[Excerpts from a dataset]

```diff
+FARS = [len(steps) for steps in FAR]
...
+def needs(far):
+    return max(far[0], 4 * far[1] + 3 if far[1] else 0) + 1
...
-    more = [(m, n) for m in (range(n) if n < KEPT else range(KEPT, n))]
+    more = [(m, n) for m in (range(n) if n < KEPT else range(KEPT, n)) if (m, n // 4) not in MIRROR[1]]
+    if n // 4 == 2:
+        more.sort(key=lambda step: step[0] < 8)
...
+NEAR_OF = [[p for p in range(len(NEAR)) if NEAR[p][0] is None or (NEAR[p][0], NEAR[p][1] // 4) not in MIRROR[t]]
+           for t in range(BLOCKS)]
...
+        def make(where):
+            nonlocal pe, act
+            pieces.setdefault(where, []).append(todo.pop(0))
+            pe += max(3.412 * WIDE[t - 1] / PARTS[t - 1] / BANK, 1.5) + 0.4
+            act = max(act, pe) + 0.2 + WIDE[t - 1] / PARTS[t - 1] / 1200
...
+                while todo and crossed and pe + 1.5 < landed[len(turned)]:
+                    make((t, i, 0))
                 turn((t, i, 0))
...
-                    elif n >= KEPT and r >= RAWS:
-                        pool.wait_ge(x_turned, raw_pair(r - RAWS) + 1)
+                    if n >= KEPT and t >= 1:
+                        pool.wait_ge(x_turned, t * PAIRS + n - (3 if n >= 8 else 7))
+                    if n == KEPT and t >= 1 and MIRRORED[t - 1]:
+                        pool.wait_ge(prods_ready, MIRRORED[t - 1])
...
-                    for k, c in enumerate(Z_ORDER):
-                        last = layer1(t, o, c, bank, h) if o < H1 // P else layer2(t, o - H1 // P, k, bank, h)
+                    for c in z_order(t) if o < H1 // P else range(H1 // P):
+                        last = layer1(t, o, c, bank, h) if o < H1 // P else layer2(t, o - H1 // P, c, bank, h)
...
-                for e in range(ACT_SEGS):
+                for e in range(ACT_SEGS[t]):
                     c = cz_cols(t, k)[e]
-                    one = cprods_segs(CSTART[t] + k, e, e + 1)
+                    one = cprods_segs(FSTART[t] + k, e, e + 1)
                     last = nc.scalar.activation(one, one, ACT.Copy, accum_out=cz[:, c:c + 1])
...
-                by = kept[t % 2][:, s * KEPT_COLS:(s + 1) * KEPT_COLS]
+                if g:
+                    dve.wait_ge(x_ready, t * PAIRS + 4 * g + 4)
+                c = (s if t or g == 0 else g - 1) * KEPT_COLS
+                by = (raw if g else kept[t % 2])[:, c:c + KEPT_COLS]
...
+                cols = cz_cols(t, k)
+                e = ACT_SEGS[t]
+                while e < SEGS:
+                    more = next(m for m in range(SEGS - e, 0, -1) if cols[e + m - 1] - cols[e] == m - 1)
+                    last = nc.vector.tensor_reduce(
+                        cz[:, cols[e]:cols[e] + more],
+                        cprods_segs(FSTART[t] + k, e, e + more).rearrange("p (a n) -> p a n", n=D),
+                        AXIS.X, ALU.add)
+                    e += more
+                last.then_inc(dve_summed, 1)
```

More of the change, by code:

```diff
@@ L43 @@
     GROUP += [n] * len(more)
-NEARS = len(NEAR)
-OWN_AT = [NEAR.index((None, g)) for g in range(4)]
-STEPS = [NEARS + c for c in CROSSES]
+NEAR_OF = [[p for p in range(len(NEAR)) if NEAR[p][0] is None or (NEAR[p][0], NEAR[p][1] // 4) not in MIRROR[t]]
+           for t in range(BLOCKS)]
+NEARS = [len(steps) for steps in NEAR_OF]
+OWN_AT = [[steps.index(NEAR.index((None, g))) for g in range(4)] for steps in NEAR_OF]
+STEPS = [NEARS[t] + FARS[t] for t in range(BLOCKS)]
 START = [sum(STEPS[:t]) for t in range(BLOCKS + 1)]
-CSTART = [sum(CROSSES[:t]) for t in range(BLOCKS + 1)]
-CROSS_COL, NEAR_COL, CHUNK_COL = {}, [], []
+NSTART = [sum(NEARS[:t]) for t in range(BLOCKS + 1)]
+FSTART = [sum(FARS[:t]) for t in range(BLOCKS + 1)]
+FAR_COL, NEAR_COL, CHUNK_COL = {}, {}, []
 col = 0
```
--
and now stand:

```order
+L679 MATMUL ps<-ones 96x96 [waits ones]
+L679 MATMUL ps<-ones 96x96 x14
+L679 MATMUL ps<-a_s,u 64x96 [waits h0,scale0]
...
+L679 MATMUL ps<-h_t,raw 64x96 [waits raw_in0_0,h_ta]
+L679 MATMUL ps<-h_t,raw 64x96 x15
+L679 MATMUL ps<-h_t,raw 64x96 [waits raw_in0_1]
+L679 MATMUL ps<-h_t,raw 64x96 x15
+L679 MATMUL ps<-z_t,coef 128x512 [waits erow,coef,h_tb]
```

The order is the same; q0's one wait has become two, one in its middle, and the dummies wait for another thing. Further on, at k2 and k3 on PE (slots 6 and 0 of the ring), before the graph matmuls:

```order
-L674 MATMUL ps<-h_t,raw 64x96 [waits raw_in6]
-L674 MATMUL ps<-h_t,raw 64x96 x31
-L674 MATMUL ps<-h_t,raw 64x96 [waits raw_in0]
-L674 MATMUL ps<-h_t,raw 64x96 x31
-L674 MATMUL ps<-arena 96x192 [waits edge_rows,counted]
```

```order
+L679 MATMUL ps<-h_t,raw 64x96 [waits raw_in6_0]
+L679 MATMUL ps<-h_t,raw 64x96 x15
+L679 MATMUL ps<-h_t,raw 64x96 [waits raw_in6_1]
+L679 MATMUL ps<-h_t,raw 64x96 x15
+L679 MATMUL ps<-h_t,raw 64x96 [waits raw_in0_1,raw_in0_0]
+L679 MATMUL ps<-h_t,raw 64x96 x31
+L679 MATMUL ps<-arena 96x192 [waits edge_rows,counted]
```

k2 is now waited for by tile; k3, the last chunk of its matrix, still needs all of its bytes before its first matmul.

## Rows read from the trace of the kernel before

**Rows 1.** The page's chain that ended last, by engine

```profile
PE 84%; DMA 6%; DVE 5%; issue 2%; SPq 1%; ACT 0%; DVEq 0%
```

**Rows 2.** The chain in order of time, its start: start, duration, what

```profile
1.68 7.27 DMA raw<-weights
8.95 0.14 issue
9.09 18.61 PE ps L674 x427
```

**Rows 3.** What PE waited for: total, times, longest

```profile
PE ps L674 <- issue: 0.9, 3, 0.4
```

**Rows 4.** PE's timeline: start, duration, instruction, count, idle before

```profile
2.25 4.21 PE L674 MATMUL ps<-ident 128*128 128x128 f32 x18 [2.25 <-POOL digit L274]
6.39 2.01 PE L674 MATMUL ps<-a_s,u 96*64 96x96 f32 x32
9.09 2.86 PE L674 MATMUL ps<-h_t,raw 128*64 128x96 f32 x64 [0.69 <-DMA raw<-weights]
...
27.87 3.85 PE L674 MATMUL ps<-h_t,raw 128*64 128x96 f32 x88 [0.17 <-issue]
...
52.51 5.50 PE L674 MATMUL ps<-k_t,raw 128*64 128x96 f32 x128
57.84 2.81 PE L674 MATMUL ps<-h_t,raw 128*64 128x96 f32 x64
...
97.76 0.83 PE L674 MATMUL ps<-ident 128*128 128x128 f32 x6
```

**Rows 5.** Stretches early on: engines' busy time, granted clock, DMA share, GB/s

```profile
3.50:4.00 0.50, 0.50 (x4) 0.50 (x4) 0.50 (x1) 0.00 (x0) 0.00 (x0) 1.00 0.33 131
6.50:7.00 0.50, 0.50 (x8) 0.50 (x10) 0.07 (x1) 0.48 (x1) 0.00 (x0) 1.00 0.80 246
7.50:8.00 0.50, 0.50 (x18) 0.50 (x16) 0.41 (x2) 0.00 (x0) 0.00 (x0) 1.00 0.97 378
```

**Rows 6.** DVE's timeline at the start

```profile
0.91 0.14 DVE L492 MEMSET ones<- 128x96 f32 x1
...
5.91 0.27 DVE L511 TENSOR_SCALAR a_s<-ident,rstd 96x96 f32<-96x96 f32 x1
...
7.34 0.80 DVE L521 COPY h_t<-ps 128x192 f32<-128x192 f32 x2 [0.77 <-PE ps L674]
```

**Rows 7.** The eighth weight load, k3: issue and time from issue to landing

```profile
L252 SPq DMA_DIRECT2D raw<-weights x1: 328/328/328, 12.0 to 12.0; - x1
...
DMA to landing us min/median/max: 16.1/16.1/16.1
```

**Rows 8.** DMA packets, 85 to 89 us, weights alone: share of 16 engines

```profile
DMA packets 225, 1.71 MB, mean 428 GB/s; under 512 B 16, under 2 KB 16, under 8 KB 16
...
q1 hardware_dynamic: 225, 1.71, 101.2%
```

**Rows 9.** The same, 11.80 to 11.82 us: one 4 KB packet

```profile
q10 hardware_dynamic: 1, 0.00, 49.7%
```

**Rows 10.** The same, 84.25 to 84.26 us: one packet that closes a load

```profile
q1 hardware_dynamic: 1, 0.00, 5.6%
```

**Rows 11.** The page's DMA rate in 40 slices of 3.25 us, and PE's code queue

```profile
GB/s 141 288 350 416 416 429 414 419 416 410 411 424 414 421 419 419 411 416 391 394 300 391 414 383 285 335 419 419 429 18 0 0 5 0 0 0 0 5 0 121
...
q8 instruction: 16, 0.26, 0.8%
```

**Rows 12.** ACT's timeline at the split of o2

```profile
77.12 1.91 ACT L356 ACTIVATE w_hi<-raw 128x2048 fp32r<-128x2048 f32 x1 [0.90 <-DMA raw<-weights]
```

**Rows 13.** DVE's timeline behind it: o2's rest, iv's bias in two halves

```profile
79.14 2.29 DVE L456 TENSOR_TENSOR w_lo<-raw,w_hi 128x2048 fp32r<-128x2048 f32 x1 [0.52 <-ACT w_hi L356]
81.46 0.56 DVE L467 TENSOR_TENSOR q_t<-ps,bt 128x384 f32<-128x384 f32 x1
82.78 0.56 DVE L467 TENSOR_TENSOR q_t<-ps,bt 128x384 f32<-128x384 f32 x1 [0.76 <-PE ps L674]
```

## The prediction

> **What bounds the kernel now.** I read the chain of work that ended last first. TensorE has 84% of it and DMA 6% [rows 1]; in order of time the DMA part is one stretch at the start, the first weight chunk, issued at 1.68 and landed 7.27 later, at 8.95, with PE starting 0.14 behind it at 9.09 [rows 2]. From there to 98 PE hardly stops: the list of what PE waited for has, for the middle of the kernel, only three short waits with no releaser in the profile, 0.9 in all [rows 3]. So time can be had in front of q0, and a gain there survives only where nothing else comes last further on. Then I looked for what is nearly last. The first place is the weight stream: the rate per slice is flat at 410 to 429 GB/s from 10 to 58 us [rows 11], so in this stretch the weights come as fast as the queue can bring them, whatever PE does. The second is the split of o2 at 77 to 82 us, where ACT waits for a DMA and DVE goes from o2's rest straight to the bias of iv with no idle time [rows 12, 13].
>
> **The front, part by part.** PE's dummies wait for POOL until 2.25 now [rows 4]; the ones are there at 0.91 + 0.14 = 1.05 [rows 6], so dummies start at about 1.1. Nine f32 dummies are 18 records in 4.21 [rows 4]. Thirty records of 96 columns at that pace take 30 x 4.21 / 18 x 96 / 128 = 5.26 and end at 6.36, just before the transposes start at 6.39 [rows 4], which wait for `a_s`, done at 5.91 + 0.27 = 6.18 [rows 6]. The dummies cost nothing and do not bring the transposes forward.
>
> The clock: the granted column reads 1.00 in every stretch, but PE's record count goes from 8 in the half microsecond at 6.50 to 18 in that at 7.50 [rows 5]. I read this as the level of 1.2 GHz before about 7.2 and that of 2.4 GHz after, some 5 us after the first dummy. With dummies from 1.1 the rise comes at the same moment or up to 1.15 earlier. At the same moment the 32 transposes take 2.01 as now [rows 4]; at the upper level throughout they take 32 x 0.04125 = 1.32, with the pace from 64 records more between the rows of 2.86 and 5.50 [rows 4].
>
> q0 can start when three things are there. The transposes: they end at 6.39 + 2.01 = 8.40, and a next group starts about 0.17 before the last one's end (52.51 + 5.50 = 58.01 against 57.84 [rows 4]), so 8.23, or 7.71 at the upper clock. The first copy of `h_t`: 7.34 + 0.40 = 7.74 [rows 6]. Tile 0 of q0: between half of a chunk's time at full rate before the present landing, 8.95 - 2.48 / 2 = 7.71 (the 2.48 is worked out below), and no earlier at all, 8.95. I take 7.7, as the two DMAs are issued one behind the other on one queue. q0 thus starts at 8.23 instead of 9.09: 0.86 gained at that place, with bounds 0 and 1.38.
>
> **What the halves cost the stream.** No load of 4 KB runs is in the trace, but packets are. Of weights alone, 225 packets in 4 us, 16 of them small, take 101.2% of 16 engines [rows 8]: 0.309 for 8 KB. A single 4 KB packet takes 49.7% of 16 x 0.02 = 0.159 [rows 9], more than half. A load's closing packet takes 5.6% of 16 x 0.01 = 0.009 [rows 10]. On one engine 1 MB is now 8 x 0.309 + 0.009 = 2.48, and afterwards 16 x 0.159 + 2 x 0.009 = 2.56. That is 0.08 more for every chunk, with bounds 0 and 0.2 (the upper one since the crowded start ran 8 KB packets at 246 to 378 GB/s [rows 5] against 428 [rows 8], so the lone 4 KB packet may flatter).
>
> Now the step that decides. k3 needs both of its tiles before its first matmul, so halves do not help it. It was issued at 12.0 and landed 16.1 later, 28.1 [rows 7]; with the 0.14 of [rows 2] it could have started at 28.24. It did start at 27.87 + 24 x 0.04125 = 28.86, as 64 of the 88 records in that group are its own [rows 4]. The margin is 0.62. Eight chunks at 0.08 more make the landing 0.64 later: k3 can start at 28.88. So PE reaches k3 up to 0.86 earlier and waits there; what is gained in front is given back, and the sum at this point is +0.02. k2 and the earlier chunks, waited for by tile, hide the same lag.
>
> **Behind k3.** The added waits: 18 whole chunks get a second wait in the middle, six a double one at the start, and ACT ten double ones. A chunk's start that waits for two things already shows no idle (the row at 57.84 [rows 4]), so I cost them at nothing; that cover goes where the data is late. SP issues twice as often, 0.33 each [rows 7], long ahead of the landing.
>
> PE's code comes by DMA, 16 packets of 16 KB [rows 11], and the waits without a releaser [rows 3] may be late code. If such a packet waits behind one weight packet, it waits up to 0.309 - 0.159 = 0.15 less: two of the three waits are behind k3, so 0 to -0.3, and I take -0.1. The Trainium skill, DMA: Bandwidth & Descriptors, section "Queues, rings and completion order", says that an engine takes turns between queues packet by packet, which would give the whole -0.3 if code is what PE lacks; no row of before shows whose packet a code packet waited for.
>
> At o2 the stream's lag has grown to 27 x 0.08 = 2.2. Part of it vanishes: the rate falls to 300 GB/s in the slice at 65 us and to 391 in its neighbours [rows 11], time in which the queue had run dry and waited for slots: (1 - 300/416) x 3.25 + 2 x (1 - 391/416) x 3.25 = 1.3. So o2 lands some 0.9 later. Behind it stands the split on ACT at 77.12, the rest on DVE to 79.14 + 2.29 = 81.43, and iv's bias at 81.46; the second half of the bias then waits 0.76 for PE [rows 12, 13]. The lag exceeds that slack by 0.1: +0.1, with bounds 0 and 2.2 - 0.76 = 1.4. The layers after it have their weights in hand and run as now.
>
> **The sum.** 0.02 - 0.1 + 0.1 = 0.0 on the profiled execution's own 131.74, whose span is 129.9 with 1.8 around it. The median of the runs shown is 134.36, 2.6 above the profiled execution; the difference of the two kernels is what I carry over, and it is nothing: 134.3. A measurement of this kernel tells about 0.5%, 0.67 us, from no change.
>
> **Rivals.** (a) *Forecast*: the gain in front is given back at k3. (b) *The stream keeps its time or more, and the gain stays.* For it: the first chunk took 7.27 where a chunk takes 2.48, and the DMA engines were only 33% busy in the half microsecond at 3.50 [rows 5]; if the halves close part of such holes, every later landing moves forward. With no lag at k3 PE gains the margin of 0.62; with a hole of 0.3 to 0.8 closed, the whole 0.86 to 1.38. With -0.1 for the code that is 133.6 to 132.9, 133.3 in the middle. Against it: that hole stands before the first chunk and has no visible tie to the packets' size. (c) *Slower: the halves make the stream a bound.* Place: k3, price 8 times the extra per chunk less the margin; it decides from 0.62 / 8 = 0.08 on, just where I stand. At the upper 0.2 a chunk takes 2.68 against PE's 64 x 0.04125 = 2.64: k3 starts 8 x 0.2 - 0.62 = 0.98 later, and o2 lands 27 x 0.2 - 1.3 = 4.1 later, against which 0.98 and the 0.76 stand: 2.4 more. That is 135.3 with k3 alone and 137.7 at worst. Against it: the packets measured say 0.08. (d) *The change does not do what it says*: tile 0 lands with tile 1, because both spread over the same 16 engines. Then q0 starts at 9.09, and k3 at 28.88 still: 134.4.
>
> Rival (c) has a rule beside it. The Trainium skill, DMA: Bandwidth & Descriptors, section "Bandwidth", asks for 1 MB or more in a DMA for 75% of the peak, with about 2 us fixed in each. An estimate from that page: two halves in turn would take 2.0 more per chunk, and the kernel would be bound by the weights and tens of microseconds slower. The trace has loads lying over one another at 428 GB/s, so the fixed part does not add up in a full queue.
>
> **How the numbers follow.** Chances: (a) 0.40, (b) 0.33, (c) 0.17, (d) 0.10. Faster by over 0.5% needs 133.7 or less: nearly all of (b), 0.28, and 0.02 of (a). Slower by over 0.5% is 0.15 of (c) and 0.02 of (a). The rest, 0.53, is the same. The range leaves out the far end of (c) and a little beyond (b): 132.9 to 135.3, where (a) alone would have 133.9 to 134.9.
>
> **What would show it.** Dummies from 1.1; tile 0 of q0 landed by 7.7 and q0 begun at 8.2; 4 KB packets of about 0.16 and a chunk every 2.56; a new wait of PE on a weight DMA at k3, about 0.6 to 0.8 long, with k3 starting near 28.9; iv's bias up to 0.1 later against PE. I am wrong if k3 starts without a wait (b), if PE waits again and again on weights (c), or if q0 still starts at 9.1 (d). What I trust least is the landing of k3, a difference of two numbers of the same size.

TASK —
Among the lines above, find those holding "CROSSES" and copy each one.

RESPONSE BELOW —
-STEPS = [NEARS + c for c in CROSSES]
-CSTART = [sum(CROSSES[:t]) for t in range(BLOCKS + 1)]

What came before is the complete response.